Высказав все это г-ну К., я услышал, к сожалению, все тот же стереотипный и неприличный ответ:
– К черту!
Мне оставалось только пожать плечами, что я и сделал; художник же, вдруг совершенно изменив тон и обращение, серьезно обратился ко мне с вопросом, так же, по моему мнению, достаточно неприличным:
– Зачем вы лжете, дедушка? Конечно, я удивился:
– Я – лгу?!
– Ну как хотите, ну пусть правду, но только зачем? Я вот смотрю и думаю: зачем? зачем?

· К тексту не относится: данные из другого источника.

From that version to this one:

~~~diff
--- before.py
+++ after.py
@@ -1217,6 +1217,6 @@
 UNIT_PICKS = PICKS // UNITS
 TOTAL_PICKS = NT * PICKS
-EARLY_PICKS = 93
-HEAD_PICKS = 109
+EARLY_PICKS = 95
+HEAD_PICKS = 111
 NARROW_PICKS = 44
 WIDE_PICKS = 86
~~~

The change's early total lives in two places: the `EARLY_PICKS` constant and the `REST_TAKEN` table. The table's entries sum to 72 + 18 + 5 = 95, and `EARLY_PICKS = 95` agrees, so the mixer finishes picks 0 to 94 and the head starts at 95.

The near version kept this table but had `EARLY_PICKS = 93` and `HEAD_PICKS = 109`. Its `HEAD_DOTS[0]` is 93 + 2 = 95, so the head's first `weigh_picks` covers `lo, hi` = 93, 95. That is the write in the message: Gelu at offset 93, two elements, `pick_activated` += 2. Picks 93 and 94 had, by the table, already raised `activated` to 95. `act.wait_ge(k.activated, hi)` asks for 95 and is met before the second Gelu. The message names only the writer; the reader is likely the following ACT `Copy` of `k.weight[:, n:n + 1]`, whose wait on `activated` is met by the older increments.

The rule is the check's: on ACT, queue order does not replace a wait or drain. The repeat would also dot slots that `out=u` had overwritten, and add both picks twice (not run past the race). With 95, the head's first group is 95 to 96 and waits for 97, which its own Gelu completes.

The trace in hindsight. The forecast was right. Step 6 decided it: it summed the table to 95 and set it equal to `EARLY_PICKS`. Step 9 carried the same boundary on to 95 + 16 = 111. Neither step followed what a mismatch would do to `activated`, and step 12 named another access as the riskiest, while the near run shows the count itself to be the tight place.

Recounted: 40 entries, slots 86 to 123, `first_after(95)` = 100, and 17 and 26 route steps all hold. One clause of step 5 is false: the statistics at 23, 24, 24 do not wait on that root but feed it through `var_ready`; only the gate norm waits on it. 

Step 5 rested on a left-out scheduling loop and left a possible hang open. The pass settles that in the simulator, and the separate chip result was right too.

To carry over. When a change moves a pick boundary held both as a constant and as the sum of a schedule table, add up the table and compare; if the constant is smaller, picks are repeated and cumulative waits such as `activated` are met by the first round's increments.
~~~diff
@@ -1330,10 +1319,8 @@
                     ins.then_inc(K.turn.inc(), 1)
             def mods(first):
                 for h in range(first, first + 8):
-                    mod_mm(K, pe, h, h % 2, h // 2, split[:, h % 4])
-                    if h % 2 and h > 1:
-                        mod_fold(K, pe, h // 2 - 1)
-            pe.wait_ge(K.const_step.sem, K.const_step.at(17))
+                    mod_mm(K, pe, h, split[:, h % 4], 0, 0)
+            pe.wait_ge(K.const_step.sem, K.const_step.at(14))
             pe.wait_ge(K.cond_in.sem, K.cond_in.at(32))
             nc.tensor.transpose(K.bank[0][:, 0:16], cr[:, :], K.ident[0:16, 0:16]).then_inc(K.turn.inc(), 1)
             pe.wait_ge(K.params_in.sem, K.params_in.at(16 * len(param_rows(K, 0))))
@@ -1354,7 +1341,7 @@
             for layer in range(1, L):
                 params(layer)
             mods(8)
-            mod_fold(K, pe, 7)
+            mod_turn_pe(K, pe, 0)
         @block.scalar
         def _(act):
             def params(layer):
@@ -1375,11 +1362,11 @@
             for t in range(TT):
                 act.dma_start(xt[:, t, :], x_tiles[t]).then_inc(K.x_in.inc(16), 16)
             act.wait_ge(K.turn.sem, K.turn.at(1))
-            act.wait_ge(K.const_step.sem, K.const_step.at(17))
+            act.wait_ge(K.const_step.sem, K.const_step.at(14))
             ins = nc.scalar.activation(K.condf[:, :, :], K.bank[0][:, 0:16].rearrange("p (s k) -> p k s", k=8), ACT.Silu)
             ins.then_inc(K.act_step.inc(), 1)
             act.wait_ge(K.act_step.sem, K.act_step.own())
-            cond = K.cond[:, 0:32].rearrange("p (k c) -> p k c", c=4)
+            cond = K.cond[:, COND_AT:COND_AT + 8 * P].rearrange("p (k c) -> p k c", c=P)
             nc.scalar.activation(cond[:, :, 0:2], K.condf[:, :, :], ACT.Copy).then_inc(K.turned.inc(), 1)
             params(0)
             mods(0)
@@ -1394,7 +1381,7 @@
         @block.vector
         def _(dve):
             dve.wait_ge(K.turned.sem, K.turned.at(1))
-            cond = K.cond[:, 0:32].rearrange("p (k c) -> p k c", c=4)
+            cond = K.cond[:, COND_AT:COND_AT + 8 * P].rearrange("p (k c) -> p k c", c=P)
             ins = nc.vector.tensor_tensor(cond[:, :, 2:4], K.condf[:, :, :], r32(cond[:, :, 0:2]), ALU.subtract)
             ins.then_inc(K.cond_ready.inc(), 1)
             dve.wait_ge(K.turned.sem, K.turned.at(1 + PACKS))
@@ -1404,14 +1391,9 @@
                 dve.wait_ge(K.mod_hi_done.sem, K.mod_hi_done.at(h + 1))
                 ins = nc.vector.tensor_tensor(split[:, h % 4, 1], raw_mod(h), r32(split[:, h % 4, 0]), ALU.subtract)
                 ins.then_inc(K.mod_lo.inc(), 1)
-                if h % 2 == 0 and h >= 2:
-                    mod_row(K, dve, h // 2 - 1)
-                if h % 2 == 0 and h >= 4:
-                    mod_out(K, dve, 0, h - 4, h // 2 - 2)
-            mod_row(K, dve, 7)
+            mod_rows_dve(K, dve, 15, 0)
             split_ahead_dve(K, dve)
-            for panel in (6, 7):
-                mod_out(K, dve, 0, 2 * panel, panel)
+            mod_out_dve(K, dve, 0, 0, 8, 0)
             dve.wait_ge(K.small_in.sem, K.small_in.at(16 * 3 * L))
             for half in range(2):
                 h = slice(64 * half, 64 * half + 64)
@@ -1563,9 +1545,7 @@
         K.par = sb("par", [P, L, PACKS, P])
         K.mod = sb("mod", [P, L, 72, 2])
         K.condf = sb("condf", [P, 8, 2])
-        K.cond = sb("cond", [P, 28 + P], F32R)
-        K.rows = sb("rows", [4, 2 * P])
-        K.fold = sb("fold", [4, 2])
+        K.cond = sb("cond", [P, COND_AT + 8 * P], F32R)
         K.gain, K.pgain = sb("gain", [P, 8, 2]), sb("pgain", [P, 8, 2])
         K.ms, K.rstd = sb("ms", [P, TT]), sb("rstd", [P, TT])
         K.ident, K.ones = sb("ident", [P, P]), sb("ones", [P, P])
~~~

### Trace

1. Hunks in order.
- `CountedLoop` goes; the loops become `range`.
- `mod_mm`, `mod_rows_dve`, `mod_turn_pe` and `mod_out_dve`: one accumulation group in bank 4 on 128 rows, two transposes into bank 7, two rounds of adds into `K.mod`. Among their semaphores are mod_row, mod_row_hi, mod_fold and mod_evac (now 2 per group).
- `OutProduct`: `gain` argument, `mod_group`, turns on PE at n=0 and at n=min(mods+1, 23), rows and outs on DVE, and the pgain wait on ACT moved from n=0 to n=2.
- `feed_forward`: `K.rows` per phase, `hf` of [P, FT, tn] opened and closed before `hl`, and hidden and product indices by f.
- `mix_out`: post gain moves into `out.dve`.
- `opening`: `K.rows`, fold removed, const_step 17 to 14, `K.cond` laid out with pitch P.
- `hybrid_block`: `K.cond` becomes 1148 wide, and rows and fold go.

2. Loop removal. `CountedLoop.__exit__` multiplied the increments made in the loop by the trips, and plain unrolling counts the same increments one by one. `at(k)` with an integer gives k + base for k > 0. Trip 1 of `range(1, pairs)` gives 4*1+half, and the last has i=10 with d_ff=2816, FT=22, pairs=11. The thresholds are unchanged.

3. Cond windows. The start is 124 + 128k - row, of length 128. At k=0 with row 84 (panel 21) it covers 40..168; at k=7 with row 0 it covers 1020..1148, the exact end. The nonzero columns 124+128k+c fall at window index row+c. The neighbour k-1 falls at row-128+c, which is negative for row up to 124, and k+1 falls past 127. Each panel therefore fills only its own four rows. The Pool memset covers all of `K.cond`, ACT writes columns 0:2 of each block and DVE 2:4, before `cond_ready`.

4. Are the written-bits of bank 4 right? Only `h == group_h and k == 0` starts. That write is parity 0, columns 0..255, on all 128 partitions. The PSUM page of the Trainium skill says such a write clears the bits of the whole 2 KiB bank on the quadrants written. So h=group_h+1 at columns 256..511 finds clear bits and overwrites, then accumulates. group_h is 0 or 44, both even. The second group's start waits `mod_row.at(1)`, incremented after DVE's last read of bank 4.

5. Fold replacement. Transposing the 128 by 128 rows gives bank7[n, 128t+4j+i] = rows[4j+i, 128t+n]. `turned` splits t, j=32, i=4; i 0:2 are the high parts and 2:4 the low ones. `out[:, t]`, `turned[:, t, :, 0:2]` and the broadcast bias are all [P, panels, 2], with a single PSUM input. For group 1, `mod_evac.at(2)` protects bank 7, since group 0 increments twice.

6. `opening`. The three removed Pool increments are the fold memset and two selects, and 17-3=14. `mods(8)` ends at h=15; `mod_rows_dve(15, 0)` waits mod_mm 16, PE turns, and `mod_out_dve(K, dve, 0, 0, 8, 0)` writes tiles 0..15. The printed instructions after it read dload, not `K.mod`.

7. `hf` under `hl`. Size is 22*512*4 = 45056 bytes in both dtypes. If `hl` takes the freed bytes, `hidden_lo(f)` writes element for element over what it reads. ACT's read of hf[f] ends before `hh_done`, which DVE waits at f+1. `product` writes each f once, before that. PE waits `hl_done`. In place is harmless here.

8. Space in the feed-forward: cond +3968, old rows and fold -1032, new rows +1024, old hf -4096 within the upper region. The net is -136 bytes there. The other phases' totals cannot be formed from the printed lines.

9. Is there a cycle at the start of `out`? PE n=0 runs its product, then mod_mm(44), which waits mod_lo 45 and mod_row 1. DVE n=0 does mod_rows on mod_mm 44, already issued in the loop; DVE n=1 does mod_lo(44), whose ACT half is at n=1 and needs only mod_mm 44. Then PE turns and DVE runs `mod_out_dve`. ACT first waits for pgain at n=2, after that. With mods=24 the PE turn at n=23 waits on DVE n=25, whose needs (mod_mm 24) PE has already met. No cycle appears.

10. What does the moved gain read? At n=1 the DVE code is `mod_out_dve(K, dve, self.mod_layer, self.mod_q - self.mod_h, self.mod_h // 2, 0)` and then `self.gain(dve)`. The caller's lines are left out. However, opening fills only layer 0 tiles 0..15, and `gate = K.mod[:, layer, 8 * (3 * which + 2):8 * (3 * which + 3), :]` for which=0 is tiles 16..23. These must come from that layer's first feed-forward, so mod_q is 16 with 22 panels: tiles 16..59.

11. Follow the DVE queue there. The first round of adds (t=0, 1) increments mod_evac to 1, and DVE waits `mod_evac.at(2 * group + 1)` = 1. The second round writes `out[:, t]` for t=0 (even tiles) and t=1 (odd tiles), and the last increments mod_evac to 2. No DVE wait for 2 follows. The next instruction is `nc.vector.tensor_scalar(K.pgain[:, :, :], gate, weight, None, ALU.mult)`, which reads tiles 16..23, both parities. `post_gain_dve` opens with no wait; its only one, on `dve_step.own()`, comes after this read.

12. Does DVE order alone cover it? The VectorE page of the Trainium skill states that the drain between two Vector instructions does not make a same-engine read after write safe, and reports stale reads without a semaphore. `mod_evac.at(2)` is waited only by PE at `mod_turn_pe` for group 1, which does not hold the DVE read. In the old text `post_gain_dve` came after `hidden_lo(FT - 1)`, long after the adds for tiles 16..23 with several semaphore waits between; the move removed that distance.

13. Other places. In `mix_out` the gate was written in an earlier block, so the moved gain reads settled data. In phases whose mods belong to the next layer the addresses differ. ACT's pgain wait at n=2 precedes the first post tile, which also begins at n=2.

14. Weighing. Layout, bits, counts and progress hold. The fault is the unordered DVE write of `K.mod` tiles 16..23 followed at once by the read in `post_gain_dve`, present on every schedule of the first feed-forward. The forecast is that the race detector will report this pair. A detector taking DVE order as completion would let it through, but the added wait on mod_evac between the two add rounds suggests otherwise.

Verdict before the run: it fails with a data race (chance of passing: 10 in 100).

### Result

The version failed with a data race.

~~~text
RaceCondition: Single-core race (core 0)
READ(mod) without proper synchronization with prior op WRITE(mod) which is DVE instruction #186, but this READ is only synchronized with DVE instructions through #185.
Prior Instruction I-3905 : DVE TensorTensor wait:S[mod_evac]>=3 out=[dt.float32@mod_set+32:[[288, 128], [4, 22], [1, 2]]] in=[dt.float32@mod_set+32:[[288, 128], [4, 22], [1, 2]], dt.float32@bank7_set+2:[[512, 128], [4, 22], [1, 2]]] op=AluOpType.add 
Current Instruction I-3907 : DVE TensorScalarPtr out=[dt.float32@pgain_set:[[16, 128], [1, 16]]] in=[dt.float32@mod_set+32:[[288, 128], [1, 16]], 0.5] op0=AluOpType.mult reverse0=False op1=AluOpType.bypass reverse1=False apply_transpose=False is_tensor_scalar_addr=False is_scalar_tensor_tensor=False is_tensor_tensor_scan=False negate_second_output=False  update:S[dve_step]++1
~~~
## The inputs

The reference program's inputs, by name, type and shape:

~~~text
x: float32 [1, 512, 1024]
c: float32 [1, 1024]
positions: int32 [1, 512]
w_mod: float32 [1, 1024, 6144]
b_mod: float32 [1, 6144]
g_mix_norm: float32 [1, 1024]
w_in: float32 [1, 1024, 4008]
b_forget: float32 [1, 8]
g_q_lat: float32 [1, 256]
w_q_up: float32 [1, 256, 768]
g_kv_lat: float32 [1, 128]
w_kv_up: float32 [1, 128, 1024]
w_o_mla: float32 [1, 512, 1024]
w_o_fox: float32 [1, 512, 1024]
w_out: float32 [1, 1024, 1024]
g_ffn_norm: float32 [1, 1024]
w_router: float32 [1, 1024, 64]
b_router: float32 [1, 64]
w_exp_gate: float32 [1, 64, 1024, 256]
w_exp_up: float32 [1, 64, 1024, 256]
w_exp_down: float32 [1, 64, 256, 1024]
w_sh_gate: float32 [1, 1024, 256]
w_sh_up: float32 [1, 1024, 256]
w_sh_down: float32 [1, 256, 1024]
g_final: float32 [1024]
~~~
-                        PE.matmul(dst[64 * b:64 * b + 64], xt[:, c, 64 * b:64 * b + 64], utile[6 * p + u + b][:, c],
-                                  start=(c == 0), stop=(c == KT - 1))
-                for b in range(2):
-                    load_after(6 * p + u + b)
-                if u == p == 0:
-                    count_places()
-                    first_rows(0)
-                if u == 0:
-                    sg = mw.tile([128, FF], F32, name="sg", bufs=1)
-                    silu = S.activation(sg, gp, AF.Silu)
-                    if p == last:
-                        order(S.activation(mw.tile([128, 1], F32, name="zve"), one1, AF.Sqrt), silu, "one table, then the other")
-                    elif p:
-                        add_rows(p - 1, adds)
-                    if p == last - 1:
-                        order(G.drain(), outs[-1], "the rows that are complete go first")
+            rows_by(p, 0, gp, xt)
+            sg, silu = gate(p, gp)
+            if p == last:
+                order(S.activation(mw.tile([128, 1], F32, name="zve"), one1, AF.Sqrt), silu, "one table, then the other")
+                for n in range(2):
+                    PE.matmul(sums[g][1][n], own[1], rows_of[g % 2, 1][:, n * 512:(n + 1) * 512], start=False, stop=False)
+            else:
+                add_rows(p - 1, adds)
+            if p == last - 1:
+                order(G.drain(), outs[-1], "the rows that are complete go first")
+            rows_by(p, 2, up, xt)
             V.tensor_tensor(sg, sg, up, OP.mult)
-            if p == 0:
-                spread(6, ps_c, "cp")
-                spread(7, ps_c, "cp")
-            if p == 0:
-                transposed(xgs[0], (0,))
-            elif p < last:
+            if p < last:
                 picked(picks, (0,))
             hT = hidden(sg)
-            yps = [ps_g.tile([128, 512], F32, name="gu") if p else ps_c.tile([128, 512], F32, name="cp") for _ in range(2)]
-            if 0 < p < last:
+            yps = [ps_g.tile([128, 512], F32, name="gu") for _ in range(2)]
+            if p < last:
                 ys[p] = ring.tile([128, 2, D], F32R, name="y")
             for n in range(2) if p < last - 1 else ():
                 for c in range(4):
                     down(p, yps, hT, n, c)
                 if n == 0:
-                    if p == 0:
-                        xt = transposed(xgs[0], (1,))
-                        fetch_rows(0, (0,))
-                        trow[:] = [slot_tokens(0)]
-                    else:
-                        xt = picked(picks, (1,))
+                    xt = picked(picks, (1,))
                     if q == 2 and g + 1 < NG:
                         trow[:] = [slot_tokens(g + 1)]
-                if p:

Мой благосклонный читатель, хорошо знающий, чего стоила мне правда, легко поймет мое глубокое негодование; умышленно привожу эту дерзкую и подобные ей клеветнические фразы, чтобы показать, в какой атмосфере злобы, недоверия и неуважения приходится мне проходить тяжкий путь испытания. А он грубо настаивал:
– Нет, мне довольно ваших улыбок, вы мне прямо скажите: зачем?
Тогда я, признаюсь, вспылил:
– Ты хочешь знать, зачем говорю я правду? Затем, что я ненавижу ложь и предаю ее вечному проклятию! Затем, что роковая судьба сделала меня жертвою несправедливости, и, как жертва, как Тот, Кто принял на Себя великий грех мира и его великие страдания, я хочу указать людям путь. Жалкий эгоист, ты знаешь только себя и свое несчастное искусство, а я – я люблю людей.
Гнев мой возрастал, я чувствовал, как надуваются жилы на моем лбу:
– Безумец, жалкий маляр, несчастный школьник, влюбленный в краски! Перед тобой проходят люди, а ты только и видишь, что лягушечьи глаза – как повернулся твой язык, чтобы сказать это? О, если бы хоть раз ты заглянул в человеческую душу! Какие сокровища нежности, любви, кроткой веры, святого смирения открыл бы ты там. И тебе, дерзкому, показалось бы, что ты вошел в храм – светлый, сияющий огнями храм. Но не мечите бисера перед свиньями, – сказано про таких, как ты.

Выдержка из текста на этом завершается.